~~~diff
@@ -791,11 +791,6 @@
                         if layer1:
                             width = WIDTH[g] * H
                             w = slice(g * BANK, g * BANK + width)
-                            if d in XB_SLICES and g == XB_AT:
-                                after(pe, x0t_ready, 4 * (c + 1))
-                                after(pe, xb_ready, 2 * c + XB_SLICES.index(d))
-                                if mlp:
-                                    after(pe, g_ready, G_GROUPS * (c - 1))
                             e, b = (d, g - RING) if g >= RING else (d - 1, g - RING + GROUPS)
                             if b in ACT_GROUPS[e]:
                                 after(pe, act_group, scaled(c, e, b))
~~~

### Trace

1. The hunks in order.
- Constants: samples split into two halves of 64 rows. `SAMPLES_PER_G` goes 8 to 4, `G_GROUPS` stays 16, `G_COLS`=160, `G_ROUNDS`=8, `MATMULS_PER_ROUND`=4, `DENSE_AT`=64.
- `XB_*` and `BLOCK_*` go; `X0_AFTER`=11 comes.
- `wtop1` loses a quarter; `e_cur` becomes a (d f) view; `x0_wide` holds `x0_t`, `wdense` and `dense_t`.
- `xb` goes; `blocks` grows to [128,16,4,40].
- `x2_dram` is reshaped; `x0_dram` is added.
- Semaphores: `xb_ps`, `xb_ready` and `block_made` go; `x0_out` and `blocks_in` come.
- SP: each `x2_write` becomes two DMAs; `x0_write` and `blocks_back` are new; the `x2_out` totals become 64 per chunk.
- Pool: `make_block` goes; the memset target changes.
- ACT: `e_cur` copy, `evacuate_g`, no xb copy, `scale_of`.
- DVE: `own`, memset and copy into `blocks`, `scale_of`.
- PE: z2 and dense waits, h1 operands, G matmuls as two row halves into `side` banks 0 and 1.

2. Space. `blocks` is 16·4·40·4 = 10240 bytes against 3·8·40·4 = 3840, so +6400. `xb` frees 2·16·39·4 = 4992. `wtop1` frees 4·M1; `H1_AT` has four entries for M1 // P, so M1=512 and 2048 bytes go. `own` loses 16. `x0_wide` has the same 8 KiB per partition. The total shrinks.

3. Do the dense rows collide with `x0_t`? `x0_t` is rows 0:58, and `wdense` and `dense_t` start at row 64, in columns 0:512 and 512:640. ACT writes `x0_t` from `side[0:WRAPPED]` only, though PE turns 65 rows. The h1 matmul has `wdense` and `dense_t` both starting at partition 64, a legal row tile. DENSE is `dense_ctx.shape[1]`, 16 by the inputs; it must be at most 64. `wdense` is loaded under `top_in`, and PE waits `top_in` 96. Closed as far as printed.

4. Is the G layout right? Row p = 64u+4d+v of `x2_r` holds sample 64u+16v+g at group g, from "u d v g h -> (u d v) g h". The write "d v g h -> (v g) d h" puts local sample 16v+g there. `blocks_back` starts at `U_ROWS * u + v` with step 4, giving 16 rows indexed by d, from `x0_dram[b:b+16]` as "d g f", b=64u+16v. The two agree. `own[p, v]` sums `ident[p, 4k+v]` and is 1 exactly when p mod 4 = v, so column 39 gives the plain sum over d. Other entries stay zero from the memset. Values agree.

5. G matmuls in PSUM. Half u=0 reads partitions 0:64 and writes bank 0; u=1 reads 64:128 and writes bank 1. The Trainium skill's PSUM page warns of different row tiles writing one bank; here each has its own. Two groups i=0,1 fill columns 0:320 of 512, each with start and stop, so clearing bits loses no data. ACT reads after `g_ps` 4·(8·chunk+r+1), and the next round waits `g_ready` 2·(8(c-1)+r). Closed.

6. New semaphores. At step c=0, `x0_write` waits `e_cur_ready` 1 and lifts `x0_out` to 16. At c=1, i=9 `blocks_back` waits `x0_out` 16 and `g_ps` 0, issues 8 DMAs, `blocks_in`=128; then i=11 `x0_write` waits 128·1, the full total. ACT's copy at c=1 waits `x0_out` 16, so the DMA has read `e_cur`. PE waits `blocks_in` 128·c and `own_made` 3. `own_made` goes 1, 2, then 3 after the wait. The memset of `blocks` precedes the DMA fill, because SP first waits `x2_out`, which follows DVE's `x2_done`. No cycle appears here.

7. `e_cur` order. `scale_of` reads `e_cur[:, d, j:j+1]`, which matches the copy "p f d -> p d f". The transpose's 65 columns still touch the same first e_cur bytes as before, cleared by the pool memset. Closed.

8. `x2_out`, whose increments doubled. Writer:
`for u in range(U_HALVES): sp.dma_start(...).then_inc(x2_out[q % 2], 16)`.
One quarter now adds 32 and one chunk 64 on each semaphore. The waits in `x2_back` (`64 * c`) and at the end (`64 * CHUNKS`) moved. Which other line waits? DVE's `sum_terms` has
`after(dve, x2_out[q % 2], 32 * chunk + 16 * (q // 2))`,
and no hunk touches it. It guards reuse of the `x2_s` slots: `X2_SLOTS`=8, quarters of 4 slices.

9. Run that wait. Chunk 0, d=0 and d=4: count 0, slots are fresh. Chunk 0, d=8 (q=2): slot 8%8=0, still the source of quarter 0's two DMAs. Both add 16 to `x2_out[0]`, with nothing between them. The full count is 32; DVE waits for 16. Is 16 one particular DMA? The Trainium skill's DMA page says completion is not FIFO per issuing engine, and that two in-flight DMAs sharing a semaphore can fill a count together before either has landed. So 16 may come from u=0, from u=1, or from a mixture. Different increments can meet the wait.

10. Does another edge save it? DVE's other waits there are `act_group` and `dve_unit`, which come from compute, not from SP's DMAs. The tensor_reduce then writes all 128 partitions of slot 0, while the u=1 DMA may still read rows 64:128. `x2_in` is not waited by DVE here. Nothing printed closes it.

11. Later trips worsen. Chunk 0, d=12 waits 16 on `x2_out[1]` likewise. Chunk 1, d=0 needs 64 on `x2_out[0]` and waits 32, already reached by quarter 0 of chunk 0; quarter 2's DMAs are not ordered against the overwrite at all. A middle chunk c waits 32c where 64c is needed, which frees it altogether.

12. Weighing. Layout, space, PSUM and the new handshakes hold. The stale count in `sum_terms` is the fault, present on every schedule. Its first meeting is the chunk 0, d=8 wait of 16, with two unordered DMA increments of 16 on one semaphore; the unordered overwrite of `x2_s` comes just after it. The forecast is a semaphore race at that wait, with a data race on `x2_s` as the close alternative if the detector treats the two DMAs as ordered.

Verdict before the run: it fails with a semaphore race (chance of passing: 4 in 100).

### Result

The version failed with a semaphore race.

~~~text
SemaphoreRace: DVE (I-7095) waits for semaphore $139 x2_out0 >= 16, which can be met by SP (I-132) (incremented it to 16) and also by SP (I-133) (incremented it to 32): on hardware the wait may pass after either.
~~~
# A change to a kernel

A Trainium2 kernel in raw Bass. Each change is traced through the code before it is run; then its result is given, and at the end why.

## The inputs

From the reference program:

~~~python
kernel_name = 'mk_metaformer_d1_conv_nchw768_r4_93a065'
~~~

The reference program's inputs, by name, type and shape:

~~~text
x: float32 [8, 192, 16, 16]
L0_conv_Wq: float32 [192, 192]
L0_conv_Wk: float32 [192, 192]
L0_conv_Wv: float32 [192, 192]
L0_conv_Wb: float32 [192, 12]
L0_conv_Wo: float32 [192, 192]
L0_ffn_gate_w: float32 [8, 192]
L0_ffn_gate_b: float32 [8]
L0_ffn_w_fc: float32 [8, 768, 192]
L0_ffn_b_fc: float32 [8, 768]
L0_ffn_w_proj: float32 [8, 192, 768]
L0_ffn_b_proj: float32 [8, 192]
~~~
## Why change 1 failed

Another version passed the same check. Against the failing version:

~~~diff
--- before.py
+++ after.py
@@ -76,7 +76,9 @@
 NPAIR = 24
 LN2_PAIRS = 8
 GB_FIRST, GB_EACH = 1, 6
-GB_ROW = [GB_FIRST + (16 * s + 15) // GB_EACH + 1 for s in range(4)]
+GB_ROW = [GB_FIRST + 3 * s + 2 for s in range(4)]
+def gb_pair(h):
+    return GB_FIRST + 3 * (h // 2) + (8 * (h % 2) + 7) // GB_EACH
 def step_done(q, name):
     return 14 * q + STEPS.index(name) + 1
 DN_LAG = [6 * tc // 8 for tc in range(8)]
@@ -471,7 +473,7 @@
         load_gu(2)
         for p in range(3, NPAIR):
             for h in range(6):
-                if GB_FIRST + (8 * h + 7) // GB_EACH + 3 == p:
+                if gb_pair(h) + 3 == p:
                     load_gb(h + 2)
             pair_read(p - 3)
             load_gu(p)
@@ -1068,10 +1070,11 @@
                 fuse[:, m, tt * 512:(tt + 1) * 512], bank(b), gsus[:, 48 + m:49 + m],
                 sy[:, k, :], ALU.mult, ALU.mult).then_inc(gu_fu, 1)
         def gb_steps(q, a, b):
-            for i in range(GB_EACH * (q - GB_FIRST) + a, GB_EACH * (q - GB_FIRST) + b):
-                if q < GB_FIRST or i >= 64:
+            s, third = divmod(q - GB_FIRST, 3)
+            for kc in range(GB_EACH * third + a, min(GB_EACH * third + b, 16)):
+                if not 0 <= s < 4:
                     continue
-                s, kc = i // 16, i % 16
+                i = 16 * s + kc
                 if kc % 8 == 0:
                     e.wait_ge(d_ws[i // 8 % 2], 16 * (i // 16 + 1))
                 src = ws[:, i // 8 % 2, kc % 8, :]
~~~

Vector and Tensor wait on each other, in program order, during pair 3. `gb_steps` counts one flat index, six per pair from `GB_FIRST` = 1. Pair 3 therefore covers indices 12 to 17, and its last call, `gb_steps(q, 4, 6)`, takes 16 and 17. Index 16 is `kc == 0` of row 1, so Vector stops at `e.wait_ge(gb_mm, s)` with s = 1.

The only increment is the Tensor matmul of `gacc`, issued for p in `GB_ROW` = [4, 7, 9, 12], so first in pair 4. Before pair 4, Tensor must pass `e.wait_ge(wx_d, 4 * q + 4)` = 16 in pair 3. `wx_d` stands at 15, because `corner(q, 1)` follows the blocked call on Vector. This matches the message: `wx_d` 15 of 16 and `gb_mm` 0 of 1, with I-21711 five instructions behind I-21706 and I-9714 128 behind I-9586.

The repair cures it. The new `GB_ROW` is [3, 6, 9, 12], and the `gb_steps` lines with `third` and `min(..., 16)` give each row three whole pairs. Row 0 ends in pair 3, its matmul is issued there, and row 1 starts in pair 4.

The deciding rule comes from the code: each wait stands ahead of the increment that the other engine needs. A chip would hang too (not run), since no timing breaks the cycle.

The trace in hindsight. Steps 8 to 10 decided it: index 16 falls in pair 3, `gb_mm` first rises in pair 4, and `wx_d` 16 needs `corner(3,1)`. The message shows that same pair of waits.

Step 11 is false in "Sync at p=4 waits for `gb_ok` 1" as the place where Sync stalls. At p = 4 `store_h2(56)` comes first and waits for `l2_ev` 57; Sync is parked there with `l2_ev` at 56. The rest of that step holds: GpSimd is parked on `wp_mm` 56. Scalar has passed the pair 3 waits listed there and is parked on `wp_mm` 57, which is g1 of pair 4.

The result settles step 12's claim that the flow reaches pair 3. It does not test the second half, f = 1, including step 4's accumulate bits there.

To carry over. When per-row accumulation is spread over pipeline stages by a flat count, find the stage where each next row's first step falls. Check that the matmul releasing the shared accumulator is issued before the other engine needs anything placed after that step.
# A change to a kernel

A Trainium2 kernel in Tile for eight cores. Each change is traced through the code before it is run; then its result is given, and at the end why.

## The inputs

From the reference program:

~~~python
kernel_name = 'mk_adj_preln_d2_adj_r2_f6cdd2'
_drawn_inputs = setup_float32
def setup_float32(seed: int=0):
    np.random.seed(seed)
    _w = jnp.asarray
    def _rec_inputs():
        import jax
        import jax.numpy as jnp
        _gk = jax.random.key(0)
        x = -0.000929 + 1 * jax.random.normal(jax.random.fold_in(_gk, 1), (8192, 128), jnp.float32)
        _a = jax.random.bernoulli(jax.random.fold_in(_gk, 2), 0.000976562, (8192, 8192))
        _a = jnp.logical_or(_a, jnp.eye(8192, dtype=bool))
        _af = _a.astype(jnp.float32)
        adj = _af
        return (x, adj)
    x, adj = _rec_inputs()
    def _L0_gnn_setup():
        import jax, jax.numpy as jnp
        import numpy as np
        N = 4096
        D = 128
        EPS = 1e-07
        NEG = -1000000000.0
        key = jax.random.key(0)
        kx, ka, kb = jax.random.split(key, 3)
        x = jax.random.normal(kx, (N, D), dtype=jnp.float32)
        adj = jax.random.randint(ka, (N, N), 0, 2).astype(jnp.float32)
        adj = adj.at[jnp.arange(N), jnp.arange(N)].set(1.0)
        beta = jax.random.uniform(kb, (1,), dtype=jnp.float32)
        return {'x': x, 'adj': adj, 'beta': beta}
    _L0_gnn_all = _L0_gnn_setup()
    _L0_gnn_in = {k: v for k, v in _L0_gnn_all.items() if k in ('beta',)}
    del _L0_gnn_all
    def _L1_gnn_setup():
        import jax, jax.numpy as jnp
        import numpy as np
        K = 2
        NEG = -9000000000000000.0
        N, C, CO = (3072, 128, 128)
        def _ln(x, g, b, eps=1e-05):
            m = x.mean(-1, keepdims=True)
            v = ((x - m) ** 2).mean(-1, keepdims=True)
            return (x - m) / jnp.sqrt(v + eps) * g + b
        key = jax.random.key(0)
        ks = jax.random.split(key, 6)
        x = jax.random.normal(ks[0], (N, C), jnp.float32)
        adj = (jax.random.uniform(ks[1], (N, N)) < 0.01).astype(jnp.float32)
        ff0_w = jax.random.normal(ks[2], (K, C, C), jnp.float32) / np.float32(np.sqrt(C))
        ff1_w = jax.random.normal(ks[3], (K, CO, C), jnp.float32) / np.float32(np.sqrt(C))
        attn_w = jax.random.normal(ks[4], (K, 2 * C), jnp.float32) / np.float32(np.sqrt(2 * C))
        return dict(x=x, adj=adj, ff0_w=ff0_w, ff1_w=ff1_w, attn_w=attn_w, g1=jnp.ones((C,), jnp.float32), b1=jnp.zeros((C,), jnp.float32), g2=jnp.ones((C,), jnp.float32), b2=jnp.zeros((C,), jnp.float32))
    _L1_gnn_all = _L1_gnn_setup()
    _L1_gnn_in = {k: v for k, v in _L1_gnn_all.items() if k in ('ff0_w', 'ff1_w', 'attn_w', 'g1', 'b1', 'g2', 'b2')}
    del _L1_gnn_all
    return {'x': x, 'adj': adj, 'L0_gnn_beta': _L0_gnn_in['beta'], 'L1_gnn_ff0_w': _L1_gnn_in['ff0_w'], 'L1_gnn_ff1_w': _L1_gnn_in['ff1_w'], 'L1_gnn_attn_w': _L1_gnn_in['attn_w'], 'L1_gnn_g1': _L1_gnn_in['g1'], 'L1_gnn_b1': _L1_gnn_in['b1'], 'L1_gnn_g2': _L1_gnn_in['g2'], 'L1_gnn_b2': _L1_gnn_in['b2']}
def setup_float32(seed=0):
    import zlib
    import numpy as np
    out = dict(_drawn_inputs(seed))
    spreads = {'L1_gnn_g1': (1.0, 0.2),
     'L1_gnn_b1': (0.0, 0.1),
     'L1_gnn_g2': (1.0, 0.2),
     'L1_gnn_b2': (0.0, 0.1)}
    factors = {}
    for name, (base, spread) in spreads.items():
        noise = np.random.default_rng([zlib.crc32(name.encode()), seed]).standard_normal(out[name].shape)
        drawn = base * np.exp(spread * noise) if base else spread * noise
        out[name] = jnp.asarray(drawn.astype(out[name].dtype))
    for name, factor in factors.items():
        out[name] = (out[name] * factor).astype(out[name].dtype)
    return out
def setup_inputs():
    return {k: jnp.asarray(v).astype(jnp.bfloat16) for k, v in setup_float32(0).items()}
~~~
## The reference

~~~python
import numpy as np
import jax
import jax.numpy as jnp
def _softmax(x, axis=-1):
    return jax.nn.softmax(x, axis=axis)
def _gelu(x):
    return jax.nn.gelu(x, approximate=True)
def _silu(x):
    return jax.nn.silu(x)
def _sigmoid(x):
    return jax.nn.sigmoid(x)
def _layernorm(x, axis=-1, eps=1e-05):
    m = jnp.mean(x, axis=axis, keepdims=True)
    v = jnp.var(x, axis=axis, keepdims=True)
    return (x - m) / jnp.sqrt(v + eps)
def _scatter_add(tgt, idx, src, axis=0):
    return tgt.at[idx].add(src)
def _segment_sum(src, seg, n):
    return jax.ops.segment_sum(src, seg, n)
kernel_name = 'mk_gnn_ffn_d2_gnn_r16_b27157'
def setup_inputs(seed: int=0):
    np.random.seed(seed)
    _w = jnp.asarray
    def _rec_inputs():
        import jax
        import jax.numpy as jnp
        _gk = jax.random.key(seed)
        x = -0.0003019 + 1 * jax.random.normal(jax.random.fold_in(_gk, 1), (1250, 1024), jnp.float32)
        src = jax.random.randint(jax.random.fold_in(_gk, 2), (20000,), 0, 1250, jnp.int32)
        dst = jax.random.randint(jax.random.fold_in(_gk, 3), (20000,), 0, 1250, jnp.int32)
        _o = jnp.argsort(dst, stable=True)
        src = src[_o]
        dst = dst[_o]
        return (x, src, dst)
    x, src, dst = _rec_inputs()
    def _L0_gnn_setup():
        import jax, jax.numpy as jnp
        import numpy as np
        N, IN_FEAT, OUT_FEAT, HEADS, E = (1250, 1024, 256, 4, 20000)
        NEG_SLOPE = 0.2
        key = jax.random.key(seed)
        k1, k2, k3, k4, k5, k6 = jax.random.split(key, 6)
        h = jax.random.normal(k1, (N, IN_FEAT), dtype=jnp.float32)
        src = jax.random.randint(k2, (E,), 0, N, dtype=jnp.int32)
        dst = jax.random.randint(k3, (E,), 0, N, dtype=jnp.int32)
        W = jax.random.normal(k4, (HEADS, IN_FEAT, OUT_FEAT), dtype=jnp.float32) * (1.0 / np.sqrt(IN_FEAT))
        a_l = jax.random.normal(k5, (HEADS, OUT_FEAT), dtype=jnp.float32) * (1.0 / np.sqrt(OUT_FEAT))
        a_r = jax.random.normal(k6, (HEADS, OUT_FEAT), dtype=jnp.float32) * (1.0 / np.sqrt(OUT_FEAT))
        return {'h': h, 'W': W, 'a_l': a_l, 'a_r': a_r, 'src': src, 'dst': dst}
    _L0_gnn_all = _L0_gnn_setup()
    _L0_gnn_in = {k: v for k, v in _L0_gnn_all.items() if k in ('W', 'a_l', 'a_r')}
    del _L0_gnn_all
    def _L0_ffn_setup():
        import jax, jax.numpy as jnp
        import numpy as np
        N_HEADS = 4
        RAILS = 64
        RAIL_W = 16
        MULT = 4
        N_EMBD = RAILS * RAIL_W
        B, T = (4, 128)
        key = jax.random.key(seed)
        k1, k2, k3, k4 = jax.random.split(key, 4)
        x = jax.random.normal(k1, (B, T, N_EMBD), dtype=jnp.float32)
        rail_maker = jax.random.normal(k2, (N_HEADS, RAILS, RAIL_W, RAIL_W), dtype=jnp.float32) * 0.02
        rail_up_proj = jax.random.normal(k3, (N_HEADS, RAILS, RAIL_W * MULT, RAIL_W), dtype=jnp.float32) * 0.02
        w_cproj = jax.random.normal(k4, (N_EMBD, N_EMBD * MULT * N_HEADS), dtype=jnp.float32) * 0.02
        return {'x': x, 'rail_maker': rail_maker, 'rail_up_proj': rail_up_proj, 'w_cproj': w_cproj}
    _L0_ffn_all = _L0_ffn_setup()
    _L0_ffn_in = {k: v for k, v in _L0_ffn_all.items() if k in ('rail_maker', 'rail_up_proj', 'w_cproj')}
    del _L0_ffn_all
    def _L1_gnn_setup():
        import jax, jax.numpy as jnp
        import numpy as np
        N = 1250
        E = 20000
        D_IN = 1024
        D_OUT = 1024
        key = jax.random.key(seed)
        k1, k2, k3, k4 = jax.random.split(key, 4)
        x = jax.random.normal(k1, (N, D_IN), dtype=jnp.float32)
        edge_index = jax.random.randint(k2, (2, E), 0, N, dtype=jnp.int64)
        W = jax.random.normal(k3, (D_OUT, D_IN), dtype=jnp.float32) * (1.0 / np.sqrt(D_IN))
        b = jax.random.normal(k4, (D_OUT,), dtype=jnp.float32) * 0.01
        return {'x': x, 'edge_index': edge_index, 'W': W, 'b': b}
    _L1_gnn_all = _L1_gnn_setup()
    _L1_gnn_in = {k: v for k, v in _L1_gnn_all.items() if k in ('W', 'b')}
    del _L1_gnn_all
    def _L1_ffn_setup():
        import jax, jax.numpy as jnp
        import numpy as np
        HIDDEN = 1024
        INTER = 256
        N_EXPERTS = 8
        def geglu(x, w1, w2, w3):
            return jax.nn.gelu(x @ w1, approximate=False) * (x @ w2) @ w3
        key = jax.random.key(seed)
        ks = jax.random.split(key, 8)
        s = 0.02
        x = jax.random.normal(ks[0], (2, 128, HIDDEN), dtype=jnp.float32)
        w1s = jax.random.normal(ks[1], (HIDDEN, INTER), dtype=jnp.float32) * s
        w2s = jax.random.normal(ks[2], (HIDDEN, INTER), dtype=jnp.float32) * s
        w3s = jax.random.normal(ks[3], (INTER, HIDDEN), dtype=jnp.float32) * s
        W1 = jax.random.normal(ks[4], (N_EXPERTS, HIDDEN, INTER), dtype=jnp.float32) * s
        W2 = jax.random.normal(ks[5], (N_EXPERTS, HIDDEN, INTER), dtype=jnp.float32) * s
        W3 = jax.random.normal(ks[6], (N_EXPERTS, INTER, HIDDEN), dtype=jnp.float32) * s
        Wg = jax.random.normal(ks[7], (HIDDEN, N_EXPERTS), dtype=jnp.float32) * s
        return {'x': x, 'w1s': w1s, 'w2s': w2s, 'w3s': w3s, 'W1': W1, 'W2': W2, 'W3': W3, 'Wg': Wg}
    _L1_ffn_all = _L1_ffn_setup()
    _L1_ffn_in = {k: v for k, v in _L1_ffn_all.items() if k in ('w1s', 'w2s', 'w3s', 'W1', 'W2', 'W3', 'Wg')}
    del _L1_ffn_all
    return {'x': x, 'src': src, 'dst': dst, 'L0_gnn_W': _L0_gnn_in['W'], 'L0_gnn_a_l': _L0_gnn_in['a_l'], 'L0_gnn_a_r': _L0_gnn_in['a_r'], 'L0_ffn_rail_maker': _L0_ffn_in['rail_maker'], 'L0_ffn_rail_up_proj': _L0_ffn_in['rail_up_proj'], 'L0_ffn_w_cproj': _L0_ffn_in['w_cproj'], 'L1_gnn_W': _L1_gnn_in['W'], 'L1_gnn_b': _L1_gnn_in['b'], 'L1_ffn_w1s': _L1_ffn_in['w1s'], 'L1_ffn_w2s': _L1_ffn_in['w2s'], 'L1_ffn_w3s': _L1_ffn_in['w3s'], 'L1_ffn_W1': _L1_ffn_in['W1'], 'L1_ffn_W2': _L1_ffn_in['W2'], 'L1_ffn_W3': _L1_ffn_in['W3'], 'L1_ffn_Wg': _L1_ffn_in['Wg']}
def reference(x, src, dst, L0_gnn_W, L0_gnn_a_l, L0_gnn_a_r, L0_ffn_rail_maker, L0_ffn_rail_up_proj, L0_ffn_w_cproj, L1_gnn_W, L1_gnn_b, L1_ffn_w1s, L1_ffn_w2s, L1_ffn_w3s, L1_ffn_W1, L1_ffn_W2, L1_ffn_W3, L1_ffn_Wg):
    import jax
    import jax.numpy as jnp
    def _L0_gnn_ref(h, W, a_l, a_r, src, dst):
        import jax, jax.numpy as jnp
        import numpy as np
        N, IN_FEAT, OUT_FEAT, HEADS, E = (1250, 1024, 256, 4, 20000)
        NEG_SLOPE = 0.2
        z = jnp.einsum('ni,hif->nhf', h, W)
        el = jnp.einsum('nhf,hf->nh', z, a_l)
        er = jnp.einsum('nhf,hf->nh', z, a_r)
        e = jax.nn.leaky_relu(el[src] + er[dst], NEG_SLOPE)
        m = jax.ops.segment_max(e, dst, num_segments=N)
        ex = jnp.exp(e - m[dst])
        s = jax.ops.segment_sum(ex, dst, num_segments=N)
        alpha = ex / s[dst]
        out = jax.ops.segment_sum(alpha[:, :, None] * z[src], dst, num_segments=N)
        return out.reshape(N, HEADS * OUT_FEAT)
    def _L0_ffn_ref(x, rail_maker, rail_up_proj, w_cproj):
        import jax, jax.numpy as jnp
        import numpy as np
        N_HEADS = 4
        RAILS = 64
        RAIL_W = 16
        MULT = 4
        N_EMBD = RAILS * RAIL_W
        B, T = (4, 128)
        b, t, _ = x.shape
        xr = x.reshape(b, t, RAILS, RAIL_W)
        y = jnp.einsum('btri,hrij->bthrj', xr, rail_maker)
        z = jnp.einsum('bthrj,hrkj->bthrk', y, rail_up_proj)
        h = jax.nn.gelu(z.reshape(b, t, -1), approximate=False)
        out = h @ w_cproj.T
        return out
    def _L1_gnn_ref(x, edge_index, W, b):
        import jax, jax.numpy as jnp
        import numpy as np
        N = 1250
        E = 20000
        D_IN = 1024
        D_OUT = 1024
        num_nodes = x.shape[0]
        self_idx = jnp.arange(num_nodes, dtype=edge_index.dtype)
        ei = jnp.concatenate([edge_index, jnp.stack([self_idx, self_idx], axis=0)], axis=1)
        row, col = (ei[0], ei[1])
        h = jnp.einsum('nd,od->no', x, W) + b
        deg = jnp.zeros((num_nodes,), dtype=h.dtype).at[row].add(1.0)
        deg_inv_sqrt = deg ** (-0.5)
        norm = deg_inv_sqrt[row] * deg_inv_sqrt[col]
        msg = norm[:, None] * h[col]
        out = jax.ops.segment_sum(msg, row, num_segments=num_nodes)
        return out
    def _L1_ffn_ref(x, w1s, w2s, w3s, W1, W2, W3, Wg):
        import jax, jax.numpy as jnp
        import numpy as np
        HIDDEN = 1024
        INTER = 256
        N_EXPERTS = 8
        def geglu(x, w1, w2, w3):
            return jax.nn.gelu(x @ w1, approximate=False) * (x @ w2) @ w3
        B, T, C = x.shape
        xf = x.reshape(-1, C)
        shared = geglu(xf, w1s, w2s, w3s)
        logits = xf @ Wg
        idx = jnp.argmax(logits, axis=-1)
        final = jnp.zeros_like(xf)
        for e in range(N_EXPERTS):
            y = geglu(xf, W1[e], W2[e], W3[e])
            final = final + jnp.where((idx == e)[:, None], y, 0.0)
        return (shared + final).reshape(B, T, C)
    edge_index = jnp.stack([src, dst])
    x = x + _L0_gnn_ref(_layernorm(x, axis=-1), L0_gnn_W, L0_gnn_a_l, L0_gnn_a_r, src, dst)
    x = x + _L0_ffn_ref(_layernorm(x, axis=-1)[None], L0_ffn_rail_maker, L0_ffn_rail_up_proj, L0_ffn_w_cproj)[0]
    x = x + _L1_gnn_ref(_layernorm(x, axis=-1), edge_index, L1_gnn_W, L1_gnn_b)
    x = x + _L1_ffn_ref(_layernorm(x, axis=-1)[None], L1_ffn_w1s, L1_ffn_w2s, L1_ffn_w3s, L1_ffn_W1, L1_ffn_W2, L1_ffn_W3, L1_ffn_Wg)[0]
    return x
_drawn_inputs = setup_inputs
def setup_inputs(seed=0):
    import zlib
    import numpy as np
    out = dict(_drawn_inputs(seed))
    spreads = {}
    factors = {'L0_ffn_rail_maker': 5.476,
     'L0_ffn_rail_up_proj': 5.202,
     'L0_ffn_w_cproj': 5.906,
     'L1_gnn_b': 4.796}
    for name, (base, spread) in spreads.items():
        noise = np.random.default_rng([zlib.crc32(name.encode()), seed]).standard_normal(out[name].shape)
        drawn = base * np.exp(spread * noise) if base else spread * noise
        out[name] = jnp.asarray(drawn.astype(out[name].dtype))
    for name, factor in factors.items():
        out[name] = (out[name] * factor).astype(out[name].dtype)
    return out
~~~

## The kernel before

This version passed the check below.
────────────────────────────────────────
#### Instructions to follow
If a line in the material above holds "ordered", copy it.

#### Expected answer
11. Later trips worsen. Chunk 0, d=12 waits 16 on `x2_out[1]` likewise. Chunk 1, d=0 needs 64 on `x2_out[0]` and waits 32, already reached by quarter 0 of chunk 0; quarter 2's DMAs are not ordered against the overwrite at all. A middle chunk c waits 32c where 64c is needed, which frees it altogether.
12. Weighing. Layout, space, PSUM and the new handshakes hold. The stale count in `sum_terms` is the fault, present on every schedule. Its first meeting is the chunk 0, d=8 wait of 16, with two unordered DMA increments of 16 on one semaphore; the unordered overwrite of `x2_s` comes just after it. The forecast is a semaphore race at that wait, with a data race on `x2_s` as the close alternative if the detector treats the two DMAs as ordered.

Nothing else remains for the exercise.